SOURCE: Signature Devices, Inc.

Signature Devices, Inc.

November 11, 2010 10:42 ET

Signature Devices, Inc. Update Regarding Graffiti Entertainment Spin-Out Transaction

REDWOOD CITY, CA--(Marketwire - November 11, 2010) - Signature Devices, Inc. (PINKSHEETS: SDVI) ("SDVI") would like to announce the following updates regarding the previously announced spin-out of Graffiti Entertainment, Inc. ("Graffiti") pursuant to the plan to list Graffiti Entertainment on the Frankfurt Exchange (the "Exchange").

Graffiti's previously announced spinout and stock dividend to shareholders of SDVI. The record date of the dividend for the shares was on October 15th, with an Ex-dividend date of October 18th. Graffiti is currently working with the DTC and the transfer agent to issue the Graffiti shares to the brokers for deposit into SDVI shareholders accounts electronically. As part of the process the reconciliation of the SDVI share count on deposit at the DTC and the share count at the transfer agent had a discrepancy of 10,350,000 shares to many. 350,000 shares of that amount has been reconciled, but there was an additional 10,000,000 shares accidently issued by the transfer agent in 2008. To try and resolve the issue the CEO has offered to forego 10,000,000 share dividend until the issue can be straightened out. Graffiti has been working with and is currently waiting on the DTC to issue the brokers list of shares and distribution instructions. Once that list is issued, Graffiti issues the shares to the brokers who then deposit the shares into the shareholders account.

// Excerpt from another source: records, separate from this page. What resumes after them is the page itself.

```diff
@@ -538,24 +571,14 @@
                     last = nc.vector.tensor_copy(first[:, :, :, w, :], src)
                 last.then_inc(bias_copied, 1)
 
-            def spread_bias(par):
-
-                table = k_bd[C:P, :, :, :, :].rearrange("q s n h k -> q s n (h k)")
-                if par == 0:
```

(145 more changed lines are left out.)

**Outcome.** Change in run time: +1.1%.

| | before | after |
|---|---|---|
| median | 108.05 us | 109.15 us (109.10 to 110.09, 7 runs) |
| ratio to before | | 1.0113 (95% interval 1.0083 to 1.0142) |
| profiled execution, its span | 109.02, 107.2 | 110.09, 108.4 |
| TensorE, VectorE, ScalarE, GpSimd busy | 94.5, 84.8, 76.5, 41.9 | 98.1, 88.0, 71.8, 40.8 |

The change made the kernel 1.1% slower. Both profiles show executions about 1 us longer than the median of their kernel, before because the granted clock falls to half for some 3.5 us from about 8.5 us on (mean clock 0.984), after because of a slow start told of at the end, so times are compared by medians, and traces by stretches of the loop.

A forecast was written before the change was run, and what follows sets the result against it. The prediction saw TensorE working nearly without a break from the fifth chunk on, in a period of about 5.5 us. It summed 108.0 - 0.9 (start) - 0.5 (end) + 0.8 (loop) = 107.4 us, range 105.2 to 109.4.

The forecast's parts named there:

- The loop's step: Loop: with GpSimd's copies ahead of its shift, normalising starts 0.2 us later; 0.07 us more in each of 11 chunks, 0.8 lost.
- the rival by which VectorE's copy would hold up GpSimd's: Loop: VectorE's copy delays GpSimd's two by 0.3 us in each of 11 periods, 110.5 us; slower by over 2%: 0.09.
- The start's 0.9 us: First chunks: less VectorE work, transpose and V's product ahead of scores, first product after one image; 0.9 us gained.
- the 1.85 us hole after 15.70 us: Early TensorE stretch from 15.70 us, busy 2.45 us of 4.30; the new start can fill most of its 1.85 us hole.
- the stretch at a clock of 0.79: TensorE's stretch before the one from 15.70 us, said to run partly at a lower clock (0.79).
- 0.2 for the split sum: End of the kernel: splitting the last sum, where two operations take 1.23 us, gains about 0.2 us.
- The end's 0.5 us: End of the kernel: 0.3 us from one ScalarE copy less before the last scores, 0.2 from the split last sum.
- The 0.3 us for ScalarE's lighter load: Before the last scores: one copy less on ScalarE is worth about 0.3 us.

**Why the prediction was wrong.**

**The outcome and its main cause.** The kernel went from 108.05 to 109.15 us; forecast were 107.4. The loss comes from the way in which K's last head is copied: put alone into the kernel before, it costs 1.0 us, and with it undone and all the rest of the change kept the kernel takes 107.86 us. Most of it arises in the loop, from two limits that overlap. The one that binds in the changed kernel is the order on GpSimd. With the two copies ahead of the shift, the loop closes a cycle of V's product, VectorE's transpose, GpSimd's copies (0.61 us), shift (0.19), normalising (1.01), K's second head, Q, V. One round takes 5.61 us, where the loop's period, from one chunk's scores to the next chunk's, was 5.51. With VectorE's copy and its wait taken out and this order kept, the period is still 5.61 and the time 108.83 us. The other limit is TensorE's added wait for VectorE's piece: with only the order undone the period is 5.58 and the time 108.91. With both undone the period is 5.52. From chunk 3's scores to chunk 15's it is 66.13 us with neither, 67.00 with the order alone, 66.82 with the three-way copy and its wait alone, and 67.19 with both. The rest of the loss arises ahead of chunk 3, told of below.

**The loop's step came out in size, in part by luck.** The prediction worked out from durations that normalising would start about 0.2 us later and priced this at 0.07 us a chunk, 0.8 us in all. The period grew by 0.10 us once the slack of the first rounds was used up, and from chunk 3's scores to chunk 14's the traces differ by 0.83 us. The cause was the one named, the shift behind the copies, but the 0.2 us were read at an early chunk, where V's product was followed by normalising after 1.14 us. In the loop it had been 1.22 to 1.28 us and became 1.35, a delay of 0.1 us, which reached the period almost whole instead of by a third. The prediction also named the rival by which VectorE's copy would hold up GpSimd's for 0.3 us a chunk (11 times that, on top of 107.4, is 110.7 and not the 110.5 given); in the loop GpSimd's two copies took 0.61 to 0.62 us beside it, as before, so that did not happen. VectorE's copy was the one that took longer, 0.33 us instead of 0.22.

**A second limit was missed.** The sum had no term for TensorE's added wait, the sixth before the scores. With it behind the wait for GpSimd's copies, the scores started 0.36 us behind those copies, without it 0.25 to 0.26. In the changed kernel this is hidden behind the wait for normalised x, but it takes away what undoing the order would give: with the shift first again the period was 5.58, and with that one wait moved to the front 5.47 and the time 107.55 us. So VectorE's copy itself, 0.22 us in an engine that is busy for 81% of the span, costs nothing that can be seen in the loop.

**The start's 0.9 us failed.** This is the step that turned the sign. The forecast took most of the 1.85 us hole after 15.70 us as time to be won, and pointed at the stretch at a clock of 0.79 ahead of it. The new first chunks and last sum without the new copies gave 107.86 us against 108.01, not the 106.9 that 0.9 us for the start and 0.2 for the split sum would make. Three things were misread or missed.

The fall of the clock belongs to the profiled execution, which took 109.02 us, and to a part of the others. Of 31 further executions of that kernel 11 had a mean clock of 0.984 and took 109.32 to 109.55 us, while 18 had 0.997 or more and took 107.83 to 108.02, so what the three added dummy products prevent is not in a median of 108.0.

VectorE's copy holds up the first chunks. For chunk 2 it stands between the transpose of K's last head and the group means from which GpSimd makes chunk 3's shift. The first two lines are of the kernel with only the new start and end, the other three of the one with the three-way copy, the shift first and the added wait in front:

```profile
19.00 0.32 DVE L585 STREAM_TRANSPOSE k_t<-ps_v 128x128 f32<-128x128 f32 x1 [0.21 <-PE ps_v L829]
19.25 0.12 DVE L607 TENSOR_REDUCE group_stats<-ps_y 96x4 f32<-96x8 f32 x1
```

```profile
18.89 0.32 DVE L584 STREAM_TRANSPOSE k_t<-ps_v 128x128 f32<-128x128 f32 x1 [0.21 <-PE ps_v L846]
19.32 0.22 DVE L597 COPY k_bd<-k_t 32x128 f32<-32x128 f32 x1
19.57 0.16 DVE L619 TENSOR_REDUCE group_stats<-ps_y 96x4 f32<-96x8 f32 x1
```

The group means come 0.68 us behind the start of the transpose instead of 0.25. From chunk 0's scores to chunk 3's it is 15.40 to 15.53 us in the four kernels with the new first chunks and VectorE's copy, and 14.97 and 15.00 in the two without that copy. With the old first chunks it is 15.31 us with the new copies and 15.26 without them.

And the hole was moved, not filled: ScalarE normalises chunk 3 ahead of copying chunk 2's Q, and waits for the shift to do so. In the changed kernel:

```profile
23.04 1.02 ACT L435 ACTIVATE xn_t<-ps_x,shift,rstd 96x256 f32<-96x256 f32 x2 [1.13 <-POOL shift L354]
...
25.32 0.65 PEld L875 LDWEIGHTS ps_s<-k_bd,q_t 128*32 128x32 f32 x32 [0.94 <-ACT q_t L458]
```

Graffiti has recently announced a EUR 360 Million equity line of credit from Equity Partners Fund SPC. Graffiti also received a subscription agreement for $7 million valuing the Graffiti shares at $3.66 per share. SDVI has agreed to sell Graffiti Entertainment, Inc., most of the current assets of SDVI for a $20 Million note due and payable 6 months after Graffiti lists on the Frankfurt exchange. In addition SDVI will receive a 10% royalty on video games sales from Graffiti and there will be a stock swap of 30% of SDVI in exchange for 3,000,000 shares of Graffiti as part of the deal. The SDVI shares will be restricted and can't be traded for a period 1 year.

SDVI will maintain some IP including Range Box and other non-gaming IP in its portfolio. SDVI plans on becoming a holding company and building its IP and business in other areas exclusive of gaming.

The CEO plans to broadcast a video conference on http://www.ustream.tv/channel/SDVI-shareholder-update answering shareholders questions regarding SDVI.

About Signature Devices, Inc. and Graffiti Entertainment, Inc.:

Based in Redwood City, Calif., Signature Devices, Inc. creates, develops and manufactures advanced information technology, including computer systems, software and electronics products. One of the Company's premier technologies includes a blend of hardware and software for image generation technology used in video games and simulations. Signature Devices recently spun out Graffiti Entertainment, Inc. (www.graffitientertainment.com) into a separate company.

Graffiti Entertainment, Inc. is a Media Conglomerate consisting of companies and ventures in the Film, music and video game business.

The information in this press release includes certain "forward-looking" statements within the meaning of the Safe Harbor provisions of Federal Securities Laws. Investors are cautioned that such statements are based upon assumptions that in the future may prove not to have been accurate and are subject to significant risks and uncertainties, including the future financial performance of the Company. Although the Company believes that the expectations reflected in its forward-looking statements are reasonable, it can give no assurance that such expectations or any of its forward-looking statements will prove to be correct. Readers are cautioned not to place undue reliance on these forward-looking statements that speak only as of the date of this release, and the Company undertakes no obligation to update publicly any forward-looking statements to reflect new information, events, or circumstances after the date of this release except as required by law.